View our latest analysis for Japan Steel Works

Japan Steel Works' Payment Could Potentially Have Solid Earnings Coverage

The dividend yield is a little bit low, but sustainability of the payments is also an important part of evaluating an income stock. Based on the last payment, Japan Steel Works was earning enough to cover the dividend, but free cash flows weren't positive. With the company not bringing in any cash, paying out to shareholders is bound to become difficult at some point.
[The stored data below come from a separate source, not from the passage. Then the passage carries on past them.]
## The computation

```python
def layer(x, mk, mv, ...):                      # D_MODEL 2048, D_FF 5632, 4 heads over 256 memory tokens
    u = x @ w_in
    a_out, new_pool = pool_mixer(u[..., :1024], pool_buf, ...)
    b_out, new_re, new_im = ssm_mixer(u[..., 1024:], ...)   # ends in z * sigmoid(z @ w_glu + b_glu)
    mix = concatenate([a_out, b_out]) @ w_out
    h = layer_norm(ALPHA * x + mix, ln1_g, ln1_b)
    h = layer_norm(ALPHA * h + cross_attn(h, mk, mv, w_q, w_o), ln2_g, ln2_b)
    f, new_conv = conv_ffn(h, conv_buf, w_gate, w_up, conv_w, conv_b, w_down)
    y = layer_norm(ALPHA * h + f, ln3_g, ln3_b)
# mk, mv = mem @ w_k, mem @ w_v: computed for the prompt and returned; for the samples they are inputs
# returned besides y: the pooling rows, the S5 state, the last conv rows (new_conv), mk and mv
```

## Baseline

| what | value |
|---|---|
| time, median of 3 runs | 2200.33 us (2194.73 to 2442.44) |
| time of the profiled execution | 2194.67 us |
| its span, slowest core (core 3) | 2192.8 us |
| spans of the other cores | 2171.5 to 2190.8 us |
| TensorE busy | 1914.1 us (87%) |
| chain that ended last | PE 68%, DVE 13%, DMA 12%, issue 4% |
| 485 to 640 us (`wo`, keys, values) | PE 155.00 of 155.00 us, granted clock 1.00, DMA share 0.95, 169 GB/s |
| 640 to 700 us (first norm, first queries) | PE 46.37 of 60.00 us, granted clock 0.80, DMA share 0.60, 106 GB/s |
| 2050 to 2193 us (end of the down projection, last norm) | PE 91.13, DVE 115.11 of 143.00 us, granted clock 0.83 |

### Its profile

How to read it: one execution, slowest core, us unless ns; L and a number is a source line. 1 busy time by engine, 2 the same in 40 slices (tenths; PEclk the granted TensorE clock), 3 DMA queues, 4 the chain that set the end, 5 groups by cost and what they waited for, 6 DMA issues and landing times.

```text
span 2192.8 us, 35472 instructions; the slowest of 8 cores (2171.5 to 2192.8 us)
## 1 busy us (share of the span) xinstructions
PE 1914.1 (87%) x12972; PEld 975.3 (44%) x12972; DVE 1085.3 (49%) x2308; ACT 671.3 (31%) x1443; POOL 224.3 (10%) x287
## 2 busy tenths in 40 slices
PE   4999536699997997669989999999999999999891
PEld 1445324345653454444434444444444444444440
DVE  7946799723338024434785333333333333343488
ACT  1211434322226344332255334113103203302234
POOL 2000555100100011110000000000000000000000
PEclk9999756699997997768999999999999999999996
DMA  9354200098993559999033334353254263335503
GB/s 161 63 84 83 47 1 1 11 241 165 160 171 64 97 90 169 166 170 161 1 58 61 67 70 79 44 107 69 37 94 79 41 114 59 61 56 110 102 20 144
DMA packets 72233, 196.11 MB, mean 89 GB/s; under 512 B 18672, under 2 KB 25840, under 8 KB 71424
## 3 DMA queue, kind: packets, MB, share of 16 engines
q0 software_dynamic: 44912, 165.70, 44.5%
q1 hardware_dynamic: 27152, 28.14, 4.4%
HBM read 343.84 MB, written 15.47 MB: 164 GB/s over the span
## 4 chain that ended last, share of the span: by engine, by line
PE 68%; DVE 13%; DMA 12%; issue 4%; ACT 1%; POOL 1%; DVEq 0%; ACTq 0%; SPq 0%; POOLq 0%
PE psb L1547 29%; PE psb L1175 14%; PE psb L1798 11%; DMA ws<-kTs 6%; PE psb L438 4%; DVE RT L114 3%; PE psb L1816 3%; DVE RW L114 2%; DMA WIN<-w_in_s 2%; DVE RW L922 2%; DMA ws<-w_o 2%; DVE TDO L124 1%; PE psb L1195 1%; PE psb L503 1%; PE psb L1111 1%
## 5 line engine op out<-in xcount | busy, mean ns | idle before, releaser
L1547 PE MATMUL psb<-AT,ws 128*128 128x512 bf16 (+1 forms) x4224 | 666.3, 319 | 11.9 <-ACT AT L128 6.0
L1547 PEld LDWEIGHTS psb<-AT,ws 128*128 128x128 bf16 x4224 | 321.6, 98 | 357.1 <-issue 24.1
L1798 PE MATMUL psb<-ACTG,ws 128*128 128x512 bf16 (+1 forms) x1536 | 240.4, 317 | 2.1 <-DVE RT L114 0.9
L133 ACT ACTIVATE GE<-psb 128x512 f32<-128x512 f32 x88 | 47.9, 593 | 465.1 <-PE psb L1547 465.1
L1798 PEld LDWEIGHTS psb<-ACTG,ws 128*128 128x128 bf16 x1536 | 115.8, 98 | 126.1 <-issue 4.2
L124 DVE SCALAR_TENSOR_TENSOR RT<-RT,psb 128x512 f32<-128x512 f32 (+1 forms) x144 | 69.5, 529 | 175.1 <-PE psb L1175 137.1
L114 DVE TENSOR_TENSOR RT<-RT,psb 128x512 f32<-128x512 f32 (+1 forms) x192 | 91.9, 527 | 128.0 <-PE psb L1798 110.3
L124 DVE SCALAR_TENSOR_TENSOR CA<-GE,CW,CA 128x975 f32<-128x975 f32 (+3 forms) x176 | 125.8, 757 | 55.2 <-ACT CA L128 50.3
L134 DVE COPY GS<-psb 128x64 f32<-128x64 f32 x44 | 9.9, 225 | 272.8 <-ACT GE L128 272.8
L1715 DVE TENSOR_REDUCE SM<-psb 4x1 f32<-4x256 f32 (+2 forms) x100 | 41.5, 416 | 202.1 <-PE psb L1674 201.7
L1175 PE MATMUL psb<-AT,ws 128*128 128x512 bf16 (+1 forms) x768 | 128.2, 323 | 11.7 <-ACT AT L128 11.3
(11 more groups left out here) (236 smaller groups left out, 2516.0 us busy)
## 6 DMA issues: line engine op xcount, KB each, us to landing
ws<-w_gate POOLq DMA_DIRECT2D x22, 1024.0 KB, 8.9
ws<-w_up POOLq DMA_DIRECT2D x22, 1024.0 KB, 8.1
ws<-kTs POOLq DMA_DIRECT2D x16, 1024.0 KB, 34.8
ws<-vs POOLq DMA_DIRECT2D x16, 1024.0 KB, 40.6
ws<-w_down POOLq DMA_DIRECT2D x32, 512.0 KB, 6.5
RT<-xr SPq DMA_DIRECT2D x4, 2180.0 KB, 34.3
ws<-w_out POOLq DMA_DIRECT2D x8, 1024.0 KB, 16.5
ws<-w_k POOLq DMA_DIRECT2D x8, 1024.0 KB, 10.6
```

Over the next year, EPS is forecast to expand by 12.5%. If the dividend continues on this path, the payout ratio could be 35% by next year, which we think can be pretty sustainable going forward.

historic-dividend
TSE:5631 Historic Dividend February 13th 2025

Dividend Volatility

The company's dividend history has been marked by instability, with at least one cut in the last 10 years. The annual payment during the last 10 years was ¥25.00 in 2015, and the most recent fiscal year payment was ¥76.00. This implies that the company grew its distributions at a yearly rate of about 12% over that duration. Despite the rapid growth in the dividend over the past number of years, we have seen the payments go down the past as well, so that makes us cautious.

Japan Steel Works May Find It Hard To Grow The Dividend

With a relatively unstable dividend, it's even more important to see if earnings per share is growing. However, Japan Steel Works has only grown its earnings per share at 3.2% per annum over the past five years. While EPS growth is quite low, Japan Steel Works has the option to increase the payout ratio to return more cash to shareholders.

In Summary

In summary, while it's always good to see the dividend being raised, we don't think Japan Steel Works' payments are rock solid. While the low payout ratio is a redeeming feature, this is offset by the minimal cash to cover the payments. We would be a touch cautious of relying on this stock primarily for the dividend income.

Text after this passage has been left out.